Who Should Not Get LASIK
The safety of LASIK depends enormously on patient selection. Absolute contraindications include:
- Age under 18, because the eyes are still changing
- Unstable prescription, meaning your vision is still shifting year to year
- Keratoconus or other corneal diseases that weaken the cornea’s structure
- Poorly controlled dry eye
- Active autoimmune disease or poorly controlled diabetes, which impair healing
- Insufficient corneal thickness for the amount of correction needed
- Uncontrolled glaucoma or significant cataracts
- Unrealistic expectations, which the American Academy of Ophthalmology formally lists as a contraindication
Relative contraindications, meaning the procedure might still be possible but requires extra caution, include pregnancy or breastfeeding, age 18 to 21, use of certain medications like isotretinoin (commonly prescribed for acne) or amiodarone (a heart rhythm drug), history of eye inflammation, and having only one functional eye.
What Recovery Looks Like
Recovery is faster than most people expect. Most patients can drive within 24 hours and return to work in one to three days. You can shower the next day, though you’ll need to keep soap and shampoo out of your eyes for the first week. Eye makeup should wait a full week.

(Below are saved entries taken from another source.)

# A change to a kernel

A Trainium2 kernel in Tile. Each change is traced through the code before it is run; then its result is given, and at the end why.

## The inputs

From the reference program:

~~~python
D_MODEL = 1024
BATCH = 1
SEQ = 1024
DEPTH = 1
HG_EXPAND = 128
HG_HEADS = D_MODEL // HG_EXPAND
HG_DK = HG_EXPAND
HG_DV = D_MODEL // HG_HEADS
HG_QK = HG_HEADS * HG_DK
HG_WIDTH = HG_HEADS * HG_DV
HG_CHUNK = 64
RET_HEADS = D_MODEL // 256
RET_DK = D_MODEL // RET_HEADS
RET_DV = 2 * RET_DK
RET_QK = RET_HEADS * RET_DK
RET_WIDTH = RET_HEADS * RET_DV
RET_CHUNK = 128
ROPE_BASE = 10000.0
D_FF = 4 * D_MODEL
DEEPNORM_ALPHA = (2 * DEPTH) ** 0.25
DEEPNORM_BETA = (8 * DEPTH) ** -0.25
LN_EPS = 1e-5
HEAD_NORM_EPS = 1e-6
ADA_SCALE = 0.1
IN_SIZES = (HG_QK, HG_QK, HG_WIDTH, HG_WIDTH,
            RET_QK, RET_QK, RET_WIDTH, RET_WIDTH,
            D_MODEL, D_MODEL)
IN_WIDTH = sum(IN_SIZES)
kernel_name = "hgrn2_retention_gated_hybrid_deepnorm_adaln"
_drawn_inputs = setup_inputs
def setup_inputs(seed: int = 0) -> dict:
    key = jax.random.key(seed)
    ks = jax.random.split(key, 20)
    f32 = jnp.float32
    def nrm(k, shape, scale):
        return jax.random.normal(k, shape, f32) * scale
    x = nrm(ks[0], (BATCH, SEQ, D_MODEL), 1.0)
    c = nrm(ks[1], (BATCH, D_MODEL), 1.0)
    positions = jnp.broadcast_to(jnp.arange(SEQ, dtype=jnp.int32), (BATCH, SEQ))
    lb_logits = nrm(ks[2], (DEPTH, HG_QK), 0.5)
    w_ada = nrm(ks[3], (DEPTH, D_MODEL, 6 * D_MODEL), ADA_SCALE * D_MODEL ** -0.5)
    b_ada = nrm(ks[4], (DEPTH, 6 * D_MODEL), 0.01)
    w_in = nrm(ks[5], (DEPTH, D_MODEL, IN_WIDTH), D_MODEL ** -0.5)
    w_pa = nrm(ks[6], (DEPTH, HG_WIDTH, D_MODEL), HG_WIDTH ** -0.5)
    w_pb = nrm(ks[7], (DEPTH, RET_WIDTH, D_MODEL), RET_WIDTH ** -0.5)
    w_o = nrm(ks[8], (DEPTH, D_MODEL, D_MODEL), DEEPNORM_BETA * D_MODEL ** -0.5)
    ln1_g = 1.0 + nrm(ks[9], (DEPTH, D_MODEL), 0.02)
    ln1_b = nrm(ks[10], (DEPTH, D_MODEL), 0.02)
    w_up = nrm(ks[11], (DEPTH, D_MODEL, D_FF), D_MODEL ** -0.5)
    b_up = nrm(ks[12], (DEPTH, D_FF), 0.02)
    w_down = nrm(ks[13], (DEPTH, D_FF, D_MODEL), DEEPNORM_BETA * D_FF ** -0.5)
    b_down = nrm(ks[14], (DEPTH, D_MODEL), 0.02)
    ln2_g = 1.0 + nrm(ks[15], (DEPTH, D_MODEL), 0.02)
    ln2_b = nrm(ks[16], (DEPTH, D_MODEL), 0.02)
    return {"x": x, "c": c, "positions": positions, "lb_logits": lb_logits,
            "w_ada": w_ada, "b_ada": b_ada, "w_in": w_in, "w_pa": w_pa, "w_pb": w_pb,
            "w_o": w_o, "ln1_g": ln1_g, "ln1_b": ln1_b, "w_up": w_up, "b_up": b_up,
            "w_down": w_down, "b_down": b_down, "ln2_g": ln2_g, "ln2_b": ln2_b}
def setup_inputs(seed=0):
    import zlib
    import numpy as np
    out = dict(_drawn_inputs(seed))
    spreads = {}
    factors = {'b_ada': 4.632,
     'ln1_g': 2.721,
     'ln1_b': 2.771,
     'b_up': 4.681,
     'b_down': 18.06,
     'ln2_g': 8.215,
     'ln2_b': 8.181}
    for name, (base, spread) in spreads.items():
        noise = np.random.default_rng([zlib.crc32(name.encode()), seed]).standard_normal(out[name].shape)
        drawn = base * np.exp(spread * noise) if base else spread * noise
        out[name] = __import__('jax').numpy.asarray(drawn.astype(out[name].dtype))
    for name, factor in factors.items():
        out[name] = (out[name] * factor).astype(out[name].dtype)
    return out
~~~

Physical activity follows a graduated timeline. Light exercise like walking or a stationary bike is fine within three to seven days, as long as you keep sweat out of your eyes. Jogging and light weights can resume after about a week. Heavy lifting and intense workouts typically get the green light at one to two weeks, with a gradual ramp-up in intensity. The main concern during early recovery is anything that raises eye pressure or risks contact with your eyes.
Vision improvement is often noticeable within hours, but full stabilization takes longer. Some patients experience fluctuating clarity, light sensitivity, and nighttime halos during the first few weeks. These effects are part of the normal healing process and gradually resolve for most people.

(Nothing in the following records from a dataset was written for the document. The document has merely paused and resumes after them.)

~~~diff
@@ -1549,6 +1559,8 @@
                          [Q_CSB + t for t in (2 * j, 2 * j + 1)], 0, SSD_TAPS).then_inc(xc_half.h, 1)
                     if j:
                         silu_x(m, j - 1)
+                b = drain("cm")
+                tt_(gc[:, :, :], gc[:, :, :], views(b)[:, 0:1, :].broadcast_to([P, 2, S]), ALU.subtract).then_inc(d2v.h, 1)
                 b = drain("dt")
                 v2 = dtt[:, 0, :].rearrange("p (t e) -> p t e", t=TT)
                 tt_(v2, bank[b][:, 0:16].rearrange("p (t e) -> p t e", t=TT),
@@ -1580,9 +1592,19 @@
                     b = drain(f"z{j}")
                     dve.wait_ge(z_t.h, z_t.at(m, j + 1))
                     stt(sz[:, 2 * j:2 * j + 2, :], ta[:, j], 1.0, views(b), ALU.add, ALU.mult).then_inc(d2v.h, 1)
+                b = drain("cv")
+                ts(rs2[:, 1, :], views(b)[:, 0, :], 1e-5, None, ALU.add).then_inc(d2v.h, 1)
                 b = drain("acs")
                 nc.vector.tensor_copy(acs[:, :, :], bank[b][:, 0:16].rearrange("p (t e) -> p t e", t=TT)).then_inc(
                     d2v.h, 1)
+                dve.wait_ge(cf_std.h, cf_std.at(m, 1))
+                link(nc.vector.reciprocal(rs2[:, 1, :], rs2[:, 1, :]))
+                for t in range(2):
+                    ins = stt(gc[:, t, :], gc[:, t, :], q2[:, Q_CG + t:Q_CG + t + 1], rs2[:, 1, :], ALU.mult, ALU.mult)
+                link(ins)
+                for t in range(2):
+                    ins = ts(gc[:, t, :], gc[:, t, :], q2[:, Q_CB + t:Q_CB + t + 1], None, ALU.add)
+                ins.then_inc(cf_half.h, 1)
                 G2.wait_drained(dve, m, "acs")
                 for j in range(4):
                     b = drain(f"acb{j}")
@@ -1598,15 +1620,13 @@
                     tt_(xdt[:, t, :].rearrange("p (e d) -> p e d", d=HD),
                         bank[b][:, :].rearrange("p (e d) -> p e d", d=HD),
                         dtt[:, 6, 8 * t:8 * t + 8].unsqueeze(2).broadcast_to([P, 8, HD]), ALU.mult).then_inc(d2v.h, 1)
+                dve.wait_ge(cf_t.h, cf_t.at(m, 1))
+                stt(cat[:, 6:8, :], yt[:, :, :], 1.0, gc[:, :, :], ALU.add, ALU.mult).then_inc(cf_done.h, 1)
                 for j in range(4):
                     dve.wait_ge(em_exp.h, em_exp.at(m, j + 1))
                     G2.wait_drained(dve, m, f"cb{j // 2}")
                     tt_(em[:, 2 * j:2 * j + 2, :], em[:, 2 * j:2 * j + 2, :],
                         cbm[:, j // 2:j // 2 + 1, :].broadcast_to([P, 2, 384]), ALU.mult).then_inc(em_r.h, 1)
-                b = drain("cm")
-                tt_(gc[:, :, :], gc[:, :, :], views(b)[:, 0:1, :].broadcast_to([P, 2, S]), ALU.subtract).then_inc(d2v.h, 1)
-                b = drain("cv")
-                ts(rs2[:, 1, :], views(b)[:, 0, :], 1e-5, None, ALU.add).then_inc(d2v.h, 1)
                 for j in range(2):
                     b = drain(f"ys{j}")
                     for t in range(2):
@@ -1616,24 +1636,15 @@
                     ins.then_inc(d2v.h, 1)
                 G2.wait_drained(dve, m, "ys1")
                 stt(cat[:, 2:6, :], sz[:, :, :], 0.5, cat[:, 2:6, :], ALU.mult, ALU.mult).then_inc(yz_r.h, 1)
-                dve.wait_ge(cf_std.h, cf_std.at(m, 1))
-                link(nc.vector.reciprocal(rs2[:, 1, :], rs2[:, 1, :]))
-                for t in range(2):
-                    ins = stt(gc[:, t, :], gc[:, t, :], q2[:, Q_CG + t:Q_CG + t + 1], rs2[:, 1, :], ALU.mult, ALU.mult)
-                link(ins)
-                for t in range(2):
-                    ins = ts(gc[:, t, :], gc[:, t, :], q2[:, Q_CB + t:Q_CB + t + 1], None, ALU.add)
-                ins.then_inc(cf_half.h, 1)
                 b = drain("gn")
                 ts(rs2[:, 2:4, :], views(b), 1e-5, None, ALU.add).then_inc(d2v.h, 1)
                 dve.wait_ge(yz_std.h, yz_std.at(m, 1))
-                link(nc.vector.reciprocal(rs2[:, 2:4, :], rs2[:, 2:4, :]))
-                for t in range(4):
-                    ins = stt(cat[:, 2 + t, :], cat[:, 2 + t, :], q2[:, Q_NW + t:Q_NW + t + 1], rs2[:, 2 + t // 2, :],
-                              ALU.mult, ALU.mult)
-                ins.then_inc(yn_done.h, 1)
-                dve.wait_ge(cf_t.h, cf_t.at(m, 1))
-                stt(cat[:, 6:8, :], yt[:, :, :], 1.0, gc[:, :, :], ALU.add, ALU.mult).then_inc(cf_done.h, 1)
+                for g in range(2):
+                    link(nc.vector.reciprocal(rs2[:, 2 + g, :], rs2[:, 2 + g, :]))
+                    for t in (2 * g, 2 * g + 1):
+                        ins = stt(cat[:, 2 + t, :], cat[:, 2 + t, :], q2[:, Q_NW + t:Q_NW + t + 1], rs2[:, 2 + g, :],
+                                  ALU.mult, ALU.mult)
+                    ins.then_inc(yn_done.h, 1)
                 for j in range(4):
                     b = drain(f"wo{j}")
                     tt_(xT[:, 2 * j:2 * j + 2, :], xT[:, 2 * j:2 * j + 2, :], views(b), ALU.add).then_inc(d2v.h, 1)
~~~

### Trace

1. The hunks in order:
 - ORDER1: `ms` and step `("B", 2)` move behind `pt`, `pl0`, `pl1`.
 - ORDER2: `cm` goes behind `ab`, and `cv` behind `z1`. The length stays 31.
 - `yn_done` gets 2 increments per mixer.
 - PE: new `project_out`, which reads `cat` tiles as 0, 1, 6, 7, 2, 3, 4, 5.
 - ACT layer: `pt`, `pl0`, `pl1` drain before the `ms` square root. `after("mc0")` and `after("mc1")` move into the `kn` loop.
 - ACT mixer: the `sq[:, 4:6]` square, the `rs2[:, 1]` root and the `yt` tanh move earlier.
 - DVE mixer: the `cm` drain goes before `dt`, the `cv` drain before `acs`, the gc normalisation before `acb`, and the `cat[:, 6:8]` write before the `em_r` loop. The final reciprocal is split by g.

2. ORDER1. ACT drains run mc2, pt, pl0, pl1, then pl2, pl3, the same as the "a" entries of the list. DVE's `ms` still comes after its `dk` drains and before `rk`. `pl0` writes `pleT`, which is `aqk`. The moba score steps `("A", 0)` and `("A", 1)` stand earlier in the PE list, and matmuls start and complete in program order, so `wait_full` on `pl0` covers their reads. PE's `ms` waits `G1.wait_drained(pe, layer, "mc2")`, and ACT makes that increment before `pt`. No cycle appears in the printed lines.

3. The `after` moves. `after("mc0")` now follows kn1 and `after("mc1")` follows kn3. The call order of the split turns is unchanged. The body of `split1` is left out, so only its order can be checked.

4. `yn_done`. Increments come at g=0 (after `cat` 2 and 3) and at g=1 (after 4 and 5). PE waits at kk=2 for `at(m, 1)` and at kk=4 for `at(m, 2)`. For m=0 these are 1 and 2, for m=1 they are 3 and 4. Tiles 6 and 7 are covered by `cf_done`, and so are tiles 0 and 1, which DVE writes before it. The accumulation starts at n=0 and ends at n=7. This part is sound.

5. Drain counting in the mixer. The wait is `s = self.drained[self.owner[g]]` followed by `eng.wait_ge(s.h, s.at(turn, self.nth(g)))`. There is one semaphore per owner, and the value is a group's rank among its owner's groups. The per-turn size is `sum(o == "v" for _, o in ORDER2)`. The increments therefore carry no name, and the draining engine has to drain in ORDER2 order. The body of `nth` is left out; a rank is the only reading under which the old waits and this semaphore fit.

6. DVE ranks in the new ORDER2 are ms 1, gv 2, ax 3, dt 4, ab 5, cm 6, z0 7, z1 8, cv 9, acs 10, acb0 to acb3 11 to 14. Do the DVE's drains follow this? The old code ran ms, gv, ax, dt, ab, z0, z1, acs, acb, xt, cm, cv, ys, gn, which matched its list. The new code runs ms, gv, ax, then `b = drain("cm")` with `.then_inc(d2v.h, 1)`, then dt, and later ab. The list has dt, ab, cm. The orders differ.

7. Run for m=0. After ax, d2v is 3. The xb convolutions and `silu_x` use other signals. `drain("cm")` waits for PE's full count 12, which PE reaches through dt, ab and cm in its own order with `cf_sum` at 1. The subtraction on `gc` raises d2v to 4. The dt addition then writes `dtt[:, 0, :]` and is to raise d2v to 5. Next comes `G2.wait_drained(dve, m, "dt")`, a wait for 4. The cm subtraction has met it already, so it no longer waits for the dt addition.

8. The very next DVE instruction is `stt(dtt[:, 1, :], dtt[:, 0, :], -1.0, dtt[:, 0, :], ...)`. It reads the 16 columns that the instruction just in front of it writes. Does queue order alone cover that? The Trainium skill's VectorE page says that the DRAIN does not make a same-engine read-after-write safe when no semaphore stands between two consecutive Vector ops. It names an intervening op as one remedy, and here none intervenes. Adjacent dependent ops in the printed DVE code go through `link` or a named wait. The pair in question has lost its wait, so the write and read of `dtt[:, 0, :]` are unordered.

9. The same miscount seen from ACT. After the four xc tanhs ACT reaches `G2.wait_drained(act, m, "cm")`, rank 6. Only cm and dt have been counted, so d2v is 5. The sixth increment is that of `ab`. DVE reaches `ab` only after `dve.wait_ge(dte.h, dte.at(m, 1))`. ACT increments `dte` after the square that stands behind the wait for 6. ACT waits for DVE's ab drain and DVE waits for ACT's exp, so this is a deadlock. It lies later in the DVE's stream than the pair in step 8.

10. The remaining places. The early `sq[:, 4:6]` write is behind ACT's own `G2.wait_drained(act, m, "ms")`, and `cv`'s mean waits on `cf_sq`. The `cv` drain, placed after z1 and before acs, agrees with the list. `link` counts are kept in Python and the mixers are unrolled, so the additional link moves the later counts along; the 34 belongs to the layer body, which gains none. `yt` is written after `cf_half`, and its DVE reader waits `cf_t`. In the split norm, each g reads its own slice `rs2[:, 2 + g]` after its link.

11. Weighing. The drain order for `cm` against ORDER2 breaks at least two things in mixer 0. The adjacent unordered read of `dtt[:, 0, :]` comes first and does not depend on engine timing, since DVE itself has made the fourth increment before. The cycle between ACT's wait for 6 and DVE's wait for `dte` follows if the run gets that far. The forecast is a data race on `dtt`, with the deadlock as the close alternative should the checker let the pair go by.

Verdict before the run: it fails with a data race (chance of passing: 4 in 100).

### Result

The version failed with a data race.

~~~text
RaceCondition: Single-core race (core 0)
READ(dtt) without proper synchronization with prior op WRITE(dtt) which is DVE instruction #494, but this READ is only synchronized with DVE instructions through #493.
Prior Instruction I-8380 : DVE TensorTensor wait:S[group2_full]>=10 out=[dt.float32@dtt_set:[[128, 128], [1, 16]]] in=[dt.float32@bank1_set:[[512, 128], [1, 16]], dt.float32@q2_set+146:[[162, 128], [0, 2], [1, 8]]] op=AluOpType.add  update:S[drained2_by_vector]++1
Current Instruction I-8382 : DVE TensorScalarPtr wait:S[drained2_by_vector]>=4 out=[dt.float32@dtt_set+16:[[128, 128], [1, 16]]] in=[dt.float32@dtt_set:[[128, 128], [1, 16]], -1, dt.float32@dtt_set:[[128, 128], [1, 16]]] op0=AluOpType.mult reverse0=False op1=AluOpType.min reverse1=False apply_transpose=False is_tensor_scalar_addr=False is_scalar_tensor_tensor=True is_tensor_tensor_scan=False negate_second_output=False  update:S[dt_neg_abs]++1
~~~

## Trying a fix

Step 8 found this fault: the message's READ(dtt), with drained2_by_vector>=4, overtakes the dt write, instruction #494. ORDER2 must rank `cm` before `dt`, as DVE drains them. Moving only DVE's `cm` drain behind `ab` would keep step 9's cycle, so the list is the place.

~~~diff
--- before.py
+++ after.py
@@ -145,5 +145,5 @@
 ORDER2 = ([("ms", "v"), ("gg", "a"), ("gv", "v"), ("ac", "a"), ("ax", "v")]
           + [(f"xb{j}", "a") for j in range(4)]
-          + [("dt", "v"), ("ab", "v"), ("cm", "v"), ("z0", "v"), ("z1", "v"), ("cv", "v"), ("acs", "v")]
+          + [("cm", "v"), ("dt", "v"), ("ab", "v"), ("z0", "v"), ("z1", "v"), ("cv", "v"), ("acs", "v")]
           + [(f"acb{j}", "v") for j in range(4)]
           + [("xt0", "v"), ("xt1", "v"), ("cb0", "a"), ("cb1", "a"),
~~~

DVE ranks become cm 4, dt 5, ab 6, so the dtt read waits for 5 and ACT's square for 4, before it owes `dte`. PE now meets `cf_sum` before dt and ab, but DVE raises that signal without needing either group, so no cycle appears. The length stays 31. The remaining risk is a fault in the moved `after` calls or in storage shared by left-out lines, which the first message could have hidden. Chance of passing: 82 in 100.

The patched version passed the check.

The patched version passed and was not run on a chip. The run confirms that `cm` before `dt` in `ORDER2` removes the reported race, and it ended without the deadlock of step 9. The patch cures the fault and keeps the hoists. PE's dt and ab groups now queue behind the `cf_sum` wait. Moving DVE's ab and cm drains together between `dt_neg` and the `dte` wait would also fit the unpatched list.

The FDA’s Role in LASIK Oversight
The FDA approves the lasers used in LASIK and has taken an active role in monitoring how the procedure is marketed. In 2009 and again in 2011, the FDA issued letters to eye care professionals warning them about failing to adequately inform patients of the risks, limitations, and contraindications of the procedure. The agency also contacted the major professional societies in refractive surgery to push for more balanced advertising. If a clinic’s marketing makes LASIK sound completely risk-free or glosses over side effects, that’s a red flag worth paying attention to.
A thorough preoperative evaluation, including detailed corneal mapping, dry eye testing, and an honest discussion of what results you can realistically expect, is the single best predictor of a safe outcome. The procedure itself has a strong track record, but it’s only as safe as the screening process that determines whether you should have it in the first place.